Recursive Character Text Splitter

Overview

The Recursive Character Text Splitter is an advanced text splitting tool in AnswerAI that allows you to split documents recursively using different characters or custom separators. This splitter offers more sophisticated chunking capabilities compared to the simpler Character Text Splitter, giving you greater control over how your text is divided.

Key Benefits

  • Recursive splitting for more semantically coherent chunks
  • Customizable separators for tailored text division
  • Improved context preservation in complex documents

How to Use

  1. In the AnswerAI Studio, add the "Recursive Character Text Splitter" node to your canvas.

  2. Configure the following parameters:

    • Chunk Size: Set the maximum number of characters per chunk (default: 1000)
    • Chunk Overlap: Specify the number of characters to overlap between chunks (default: 200)
    • Custom Separators: (Optional) Define an array of custom separators
  3. Connect the splitter to your document input and subsequent processing nodes.

Recursive Text Splitter & Drop UI

Tips and Best Practices

  1. Experiment with different chunk sizes and overlaps to find the optimal balance for your specific use case.
  2. Use custom separators when dealing with structured text or documents with clear section demarcations.
  3. Consider the nature of your text when choosing separators (e.g., newlines for paragraphs, special characters for code blocks).

Recursive Splitting vs. Character Text Splitter

The Recursive Character Text Splitter differs from the regular Character Text Splitter in several key ways:

  1. Recursive Approach: This splitter uses a hierarchical approach to text division. It starts with the first separator (default: "\n\n"), then moves to the next ("\n"), and finally to a space (" ").
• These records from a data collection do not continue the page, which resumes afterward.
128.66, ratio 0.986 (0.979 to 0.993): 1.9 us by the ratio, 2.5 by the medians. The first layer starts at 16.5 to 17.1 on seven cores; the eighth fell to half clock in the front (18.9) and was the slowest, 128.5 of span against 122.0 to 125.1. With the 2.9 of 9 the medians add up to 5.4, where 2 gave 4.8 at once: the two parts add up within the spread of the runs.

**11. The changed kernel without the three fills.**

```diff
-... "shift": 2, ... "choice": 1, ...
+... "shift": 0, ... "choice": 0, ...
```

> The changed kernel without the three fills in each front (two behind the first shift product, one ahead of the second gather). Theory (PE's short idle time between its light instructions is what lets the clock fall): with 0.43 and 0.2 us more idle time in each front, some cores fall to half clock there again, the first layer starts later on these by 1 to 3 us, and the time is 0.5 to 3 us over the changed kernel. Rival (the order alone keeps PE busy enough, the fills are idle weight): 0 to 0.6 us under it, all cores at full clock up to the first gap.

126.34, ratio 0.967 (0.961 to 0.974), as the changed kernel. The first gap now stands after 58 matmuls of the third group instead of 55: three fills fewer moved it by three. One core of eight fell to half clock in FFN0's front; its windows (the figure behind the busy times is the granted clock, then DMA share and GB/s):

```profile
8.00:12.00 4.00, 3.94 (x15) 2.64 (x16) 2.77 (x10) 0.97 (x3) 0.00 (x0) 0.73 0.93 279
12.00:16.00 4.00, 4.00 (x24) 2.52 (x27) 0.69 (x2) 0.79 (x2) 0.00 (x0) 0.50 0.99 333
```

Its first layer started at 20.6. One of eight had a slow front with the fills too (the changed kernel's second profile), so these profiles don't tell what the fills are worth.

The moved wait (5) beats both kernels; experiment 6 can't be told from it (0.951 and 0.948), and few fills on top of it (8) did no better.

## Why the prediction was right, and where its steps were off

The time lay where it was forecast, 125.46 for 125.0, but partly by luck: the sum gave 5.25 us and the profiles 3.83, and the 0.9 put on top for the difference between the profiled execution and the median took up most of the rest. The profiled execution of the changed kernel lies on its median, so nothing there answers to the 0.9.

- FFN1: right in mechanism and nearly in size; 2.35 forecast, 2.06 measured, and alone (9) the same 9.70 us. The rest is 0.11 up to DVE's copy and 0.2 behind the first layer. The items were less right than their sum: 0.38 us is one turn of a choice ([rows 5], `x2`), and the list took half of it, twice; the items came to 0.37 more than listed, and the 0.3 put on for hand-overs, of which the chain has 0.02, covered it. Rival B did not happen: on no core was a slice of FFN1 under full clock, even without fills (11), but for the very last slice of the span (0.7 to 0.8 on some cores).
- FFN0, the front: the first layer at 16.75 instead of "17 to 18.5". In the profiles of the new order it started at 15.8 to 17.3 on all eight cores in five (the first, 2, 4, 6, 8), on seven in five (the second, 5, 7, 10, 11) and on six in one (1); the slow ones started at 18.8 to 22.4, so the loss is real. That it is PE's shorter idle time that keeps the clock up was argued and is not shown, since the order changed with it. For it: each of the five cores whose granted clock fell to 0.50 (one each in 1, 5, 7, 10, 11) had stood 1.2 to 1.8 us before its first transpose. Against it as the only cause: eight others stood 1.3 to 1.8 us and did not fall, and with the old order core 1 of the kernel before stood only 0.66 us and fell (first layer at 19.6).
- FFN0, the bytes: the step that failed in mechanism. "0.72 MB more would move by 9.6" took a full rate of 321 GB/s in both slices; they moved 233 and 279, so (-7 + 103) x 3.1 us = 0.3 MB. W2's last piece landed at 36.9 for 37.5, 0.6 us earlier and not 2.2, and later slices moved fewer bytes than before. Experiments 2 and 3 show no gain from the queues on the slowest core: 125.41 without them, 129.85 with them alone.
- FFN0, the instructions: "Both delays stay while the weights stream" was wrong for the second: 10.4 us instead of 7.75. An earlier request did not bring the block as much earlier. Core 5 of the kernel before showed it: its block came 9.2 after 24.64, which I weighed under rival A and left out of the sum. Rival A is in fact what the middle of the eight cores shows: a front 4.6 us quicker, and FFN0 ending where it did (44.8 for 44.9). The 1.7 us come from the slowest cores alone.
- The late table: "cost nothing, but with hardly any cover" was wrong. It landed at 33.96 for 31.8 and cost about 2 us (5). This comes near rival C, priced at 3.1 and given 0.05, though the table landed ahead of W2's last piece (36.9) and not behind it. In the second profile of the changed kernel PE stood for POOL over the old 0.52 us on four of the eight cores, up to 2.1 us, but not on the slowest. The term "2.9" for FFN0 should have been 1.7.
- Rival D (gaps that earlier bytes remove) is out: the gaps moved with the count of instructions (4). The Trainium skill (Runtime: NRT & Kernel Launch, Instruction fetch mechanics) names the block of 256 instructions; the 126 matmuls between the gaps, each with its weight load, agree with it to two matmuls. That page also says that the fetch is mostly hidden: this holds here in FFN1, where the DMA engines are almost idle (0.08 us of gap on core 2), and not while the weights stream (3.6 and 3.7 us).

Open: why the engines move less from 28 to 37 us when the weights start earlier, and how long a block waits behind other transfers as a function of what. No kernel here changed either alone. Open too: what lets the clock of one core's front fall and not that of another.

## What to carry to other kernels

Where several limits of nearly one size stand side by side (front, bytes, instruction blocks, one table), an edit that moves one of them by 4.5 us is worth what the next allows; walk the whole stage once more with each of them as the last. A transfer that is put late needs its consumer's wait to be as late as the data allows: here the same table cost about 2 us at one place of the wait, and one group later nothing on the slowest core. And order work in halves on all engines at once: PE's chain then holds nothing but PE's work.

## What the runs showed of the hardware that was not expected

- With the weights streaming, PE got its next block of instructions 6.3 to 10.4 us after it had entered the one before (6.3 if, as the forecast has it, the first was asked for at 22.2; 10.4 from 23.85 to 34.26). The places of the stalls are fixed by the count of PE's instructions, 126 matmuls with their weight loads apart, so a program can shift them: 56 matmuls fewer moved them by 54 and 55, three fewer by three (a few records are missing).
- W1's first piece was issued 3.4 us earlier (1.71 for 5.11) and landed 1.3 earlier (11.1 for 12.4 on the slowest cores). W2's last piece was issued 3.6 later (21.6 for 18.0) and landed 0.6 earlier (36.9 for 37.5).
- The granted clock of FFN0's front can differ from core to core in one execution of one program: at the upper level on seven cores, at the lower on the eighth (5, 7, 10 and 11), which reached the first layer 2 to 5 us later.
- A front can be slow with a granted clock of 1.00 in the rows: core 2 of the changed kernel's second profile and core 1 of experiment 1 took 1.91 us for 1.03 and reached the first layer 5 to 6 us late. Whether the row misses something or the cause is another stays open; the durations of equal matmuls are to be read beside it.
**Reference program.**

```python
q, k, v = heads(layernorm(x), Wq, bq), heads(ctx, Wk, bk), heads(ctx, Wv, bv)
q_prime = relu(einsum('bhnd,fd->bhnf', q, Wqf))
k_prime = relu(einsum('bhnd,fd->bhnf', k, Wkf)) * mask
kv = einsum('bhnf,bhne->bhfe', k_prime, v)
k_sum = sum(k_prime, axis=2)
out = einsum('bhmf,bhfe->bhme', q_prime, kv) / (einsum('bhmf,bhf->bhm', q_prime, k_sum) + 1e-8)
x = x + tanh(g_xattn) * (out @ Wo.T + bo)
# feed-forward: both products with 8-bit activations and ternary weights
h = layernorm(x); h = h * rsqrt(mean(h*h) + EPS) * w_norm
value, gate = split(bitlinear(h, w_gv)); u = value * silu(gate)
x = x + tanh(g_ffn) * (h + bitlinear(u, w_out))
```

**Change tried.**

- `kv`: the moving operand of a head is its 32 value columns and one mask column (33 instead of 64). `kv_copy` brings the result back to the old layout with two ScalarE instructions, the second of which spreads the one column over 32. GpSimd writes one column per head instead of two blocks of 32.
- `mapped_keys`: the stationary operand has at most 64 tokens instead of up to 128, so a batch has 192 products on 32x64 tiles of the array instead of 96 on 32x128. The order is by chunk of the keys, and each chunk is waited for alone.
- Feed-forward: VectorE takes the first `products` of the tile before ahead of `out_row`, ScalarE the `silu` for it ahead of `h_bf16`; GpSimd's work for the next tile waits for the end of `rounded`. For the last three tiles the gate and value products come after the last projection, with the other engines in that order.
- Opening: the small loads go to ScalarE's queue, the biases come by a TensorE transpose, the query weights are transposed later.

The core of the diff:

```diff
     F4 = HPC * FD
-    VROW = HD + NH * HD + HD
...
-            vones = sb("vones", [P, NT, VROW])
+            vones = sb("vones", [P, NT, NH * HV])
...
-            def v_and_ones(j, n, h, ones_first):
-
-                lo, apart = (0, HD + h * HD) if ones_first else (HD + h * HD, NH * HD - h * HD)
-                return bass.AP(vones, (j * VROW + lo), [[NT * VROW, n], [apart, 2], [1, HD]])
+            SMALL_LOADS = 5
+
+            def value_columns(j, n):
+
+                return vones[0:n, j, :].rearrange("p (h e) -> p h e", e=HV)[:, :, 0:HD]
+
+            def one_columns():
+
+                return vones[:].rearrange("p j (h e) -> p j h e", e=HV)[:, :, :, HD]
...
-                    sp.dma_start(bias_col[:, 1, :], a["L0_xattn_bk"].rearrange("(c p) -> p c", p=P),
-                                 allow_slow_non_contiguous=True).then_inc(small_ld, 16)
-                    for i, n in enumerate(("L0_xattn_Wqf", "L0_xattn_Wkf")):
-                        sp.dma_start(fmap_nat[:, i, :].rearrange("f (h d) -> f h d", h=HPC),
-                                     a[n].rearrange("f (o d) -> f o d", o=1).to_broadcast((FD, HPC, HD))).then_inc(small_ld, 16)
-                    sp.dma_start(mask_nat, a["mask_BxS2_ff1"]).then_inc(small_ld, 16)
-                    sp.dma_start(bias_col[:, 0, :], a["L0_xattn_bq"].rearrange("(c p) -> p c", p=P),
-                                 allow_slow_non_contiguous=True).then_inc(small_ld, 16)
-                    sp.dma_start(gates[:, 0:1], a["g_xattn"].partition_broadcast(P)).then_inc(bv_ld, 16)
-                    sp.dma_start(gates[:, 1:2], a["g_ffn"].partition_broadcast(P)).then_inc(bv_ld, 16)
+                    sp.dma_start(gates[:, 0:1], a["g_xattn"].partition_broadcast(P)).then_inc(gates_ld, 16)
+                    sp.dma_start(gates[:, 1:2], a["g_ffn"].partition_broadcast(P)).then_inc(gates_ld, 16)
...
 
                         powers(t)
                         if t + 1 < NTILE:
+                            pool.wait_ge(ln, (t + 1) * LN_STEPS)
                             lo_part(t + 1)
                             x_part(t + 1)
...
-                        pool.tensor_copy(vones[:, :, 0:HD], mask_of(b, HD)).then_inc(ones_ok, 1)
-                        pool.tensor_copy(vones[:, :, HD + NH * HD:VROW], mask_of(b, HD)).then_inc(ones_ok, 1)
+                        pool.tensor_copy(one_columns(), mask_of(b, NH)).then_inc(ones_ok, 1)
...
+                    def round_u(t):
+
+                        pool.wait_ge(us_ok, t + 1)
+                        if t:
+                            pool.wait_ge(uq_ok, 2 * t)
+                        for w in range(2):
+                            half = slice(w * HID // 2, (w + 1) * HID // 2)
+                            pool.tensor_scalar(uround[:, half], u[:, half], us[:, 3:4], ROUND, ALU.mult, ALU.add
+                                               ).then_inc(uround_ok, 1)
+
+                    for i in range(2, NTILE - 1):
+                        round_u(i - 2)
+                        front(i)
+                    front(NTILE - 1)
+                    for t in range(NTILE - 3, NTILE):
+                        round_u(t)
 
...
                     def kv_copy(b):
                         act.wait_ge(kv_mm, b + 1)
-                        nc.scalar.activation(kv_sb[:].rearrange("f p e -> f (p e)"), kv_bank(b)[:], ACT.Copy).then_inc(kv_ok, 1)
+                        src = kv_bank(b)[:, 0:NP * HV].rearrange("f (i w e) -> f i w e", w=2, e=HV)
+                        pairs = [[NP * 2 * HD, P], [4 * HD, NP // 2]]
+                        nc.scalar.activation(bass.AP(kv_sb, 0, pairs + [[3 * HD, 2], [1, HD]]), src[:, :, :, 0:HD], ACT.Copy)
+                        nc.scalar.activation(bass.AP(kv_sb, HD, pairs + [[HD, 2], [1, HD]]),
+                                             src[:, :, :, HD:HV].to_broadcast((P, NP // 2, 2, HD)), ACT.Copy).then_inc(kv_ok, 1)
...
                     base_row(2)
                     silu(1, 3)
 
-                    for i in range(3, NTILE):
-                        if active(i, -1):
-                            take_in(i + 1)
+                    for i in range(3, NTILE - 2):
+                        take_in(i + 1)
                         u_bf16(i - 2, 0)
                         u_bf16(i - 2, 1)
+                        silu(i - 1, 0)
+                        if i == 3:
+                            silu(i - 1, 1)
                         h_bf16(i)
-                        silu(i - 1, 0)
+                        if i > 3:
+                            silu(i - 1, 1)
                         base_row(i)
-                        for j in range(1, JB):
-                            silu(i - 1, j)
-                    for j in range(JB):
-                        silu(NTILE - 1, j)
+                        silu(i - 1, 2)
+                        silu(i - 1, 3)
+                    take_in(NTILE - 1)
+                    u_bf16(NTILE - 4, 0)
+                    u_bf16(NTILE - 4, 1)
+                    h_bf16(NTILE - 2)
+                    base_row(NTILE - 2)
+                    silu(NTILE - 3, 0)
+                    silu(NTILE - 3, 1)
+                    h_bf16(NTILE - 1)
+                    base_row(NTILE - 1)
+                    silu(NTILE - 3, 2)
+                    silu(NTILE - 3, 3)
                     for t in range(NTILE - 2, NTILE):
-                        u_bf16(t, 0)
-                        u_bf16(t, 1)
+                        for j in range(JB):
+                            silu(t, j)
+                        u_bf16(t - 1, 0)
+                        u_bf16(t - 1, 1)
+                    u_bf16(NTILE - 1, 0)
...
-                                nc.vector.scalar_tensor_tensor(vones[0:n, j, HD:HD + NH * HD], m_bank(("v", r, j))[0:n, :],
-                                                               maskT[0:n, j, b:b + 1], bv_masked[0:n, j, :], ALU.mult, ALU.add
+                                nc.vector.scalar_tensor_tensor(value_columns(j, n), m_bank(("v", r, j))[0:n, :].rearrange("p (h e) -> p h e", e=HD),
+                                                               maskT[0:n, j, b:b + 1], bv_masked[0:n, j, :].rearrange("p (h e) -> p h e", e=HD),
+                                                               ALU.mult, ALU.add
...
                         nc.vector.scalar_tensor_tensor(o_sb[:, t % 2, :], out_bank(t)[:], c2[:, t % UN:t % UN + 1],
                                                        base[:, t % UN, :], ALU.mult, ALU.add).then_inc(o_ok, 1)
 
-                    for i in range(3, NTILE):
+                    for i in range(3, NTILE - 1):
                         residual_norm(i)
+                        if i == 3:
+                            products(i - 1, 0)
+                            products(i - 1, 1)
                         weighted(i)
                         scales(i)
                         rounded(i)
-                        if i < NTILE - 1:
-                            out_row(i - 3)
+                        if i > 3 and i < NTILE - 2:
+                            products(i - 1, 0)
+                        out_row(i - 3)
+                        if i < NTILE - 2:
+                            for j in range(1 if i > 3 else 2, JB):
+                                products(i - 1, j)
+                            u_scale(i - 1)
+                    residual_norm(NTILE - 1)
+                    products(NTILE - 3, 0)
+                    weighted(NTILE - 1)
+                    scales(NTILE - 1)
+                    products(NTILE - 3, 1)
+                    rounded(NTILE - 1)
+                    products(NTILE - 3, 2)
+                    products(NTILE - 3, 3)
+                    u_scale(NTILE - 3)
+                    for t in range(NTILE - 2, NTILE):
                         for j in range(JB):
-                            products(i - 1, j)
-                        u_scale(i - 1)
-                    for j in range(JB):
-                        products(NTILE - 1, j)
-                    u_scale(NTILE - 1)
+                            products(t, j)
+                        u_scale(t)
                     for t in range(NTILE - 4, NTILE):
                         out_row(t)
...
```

This method helps maintain the semantic structure of the document better than a simple character count split.

  2. Custom Separators: You can define your own array of separators, allowing for highly customized text division based on your document's structure.

  3. Context Preservation: By using meaningful separators, this splitter is more likely to keep related information together, preserving context within chunks.

  4. Flexibility: The recursive approach adapts better to varying document structures, making it more versatile for different types of text.

Using Custom Separators for Ultimate Control

The Custom Separators feature gives you precise control over how your text is chunked:

  1. Tailored Chunking: Define separators that match your document's structure (e.g., ["##", "###"] for Markdown headers).

  2. Preserve Semantic Units: Keep logical sections together by using appropriate separators (e.g., ["\n\n", "\n", " "] for paragraphs and sentences).

  3. Handle Special Formats: Easily chunk code blocks, CSV data, or any structured text by specifying relevant delimiters.

  4. Optimize for Analysis: Create chunks that align with your analytical needs, improving the effectiveness of subsequent processing steps.

Example custom separator input:

["##", "###", "\n\n", "\n", " "]

This configuration would split the text first by "##", then "###", followed by double newlines, single newlines, and finally spaces.

By leveraging the Recursive Character Text Splitter with custom separators, you gain ultimate control over how your documents are processed, ensuring that the resulting chunks are optimally suited for your specific use case in AnswerAI.